Típica construção das fazendas de café paulista, a casa sede tem um traçado em éle, com a parte da frente assobradada e porões no nível do chão. Situada no que hoje é o campus da USP de Ribeirão Preto, a fazenda produzia milhares de sacas de café. E ainda que utilizasse mão de obra escrava, contou com uma administração bastante avançada, com a importação de máquinas modernas de beneficiamento e até a instalação de luz elétrica a partir de 1833.

Em 1890, a Monte Alegre é vendida para Francisco Schmidt, um imigrante alemão que aqui fez fortuna e foi considerado um dos “reis do café”. No auge do poder, ele chegou a pos­suir 62 propriedades (22.461 hectares), onde 7.361 colonos cultivavam mais de 16 milhões de pés de café. Em 1913, Fran­cisco Schmidt já era o maior produtor do Brasil.

 Na Monte Alegre, avarandou toda a sede, onde viveu com a família, construiu várias edificações como o belvedere, os jardins e casas para os trabalhadores e ampliou, junto com outros fazendeiros, os ramais da Estrada de Ferro da Mogiana, que então chegava às suas terras e facilitava o escoamento do produto até o porto de Santos e dali para o exterior.

Ali instalou também um pequeno engenho de açúcar e cunhou uma moeda própria que circulava inclusive na cidade. Mas o declínio do mercado cafeeiro, e a quebra da Bolsa de Nova York em 1929, levaram os filhos herdeiros de Schmidt  a venderem  aos poucos milhares de pés de café até passarem a fazenda para outro proprietário, na década de 30.

Em 1942, o governo do Estado desapropria a fazenda e monta em suas terras a Escola Prática de Agricultura, onde ergue várias construções, e mantém a sede original para utilização da escola.

Nesse período, o memorialista Plínio Travassos dos Santos já vinha desenvolvendo um minucioso trabalho de resgate da memória da elite cafeeira da cidade, com apoio da prefeitura e de vários cafeicultores.

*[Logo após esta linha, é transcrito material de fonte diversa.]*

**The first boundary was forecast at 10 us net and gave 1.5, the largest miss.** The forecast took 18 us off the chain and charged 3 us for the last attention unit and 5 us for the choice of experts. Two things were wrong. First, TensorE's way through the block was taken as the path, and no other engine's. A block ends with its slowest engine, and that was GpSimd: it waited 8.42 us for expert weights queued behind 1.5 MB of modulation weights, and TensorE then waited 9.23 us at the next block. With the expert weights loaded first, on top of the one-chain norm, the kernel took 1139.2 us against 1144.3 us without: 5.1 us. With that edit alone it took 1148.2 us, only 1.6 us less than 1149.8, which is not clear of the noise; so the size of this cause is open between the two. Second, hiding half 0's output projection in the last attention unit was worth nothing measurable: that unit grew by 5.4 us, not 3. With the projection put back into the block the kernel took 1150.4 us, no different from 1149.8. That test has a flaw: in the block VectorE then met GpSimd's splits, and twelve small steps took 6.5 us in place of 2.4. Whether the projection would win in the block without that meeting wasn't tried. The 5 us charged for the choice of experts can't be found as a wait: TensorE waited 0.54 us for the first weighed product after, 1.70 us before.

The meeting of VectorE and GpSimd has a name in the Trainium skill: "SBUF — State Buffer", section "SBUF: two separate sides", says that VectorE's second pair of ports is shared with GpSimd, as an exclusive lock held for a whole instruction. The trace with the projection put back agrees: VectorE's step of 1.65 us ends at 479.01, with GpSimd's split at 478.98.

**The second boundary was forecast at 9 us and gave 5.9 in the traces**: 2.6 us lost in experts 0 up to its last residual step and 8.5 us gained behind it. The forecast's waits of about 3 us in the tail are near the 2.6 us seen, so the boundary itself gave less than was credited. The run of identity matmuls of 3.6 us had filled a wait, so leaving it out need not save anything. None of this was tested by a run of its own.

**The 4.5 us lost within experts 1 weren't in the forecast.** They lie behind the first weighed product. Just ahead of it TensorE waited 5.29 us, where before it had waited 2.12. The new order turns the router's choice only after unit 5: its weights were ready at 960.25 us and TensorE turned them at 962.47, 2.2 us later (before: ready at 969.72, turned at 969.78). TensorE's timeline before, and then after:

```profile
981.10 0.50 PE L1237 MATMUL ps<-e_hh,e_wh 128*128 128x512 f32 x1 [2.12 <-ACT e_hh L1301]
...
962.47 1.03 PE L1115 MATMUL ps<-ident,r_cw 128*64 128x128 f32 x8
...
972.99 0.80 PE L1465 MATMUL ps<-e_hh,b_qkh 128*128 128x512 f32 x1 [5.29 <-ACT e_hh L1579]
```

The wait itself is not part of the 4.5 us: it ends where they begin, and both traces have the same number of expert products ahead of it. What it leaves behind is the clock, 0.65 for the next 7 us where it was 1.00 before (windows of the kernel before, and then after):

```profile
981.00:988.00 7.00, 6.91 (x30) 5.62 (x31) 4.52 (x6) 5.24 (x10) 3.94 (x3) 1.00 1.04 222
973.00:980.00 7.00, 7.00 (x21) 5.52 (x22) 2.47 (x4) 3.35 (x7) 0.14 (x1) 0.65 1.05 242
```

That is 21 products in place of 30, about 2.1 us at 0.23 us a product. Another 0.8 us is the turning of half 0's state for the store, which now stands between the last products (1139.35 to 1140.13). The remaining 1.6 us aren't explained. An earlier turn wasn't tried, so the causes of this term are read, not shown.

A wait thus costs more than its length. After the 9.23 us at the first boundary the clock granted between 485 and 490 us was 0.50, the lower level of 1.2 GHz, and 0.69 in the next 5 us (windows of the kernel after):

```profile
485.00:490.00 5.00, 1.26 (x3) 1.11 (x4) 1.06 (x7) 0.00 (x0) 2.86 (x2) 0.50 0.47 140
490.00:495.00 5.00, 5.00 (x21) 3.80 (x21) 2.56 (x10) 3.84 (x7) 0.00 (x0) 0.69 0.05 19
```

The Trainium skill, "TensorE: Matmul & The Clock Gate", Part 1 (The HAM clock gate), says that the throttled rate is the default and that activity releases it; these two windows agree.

Na década de 50, uma lei municipal desmembra o terreno da casa e seu entorno do resto da fazenda, que é doada à Faculdade de Medicina da USP, inaugurada em 1951 e até então ocupando um prédio na cidade. No mesmo ano, Plínio, numa iniciativa conjunta com a prefeitura e cafeicultores da região, instala o Museu na sede da Monte Alegre com o rico acervo que havia reunido. Através de compras e doações, reúne mobiliário, objetos, documentos históricos, livros, artefatos culturais, coleções etnográficas, fotografias e obras de arte como esculturas e pinturas, entre elas obras de Victor Brecheret, Bernardelli, José Pereira Barreto e Colette Pujol .

Além disso, normatiza o levantamento de material e documentos, identificação, restauração e conservação de todo o acervo. A partir daí, durante 65 anos, Ribeirão teve um local de preservação e divulgação da memória do auge da sua história.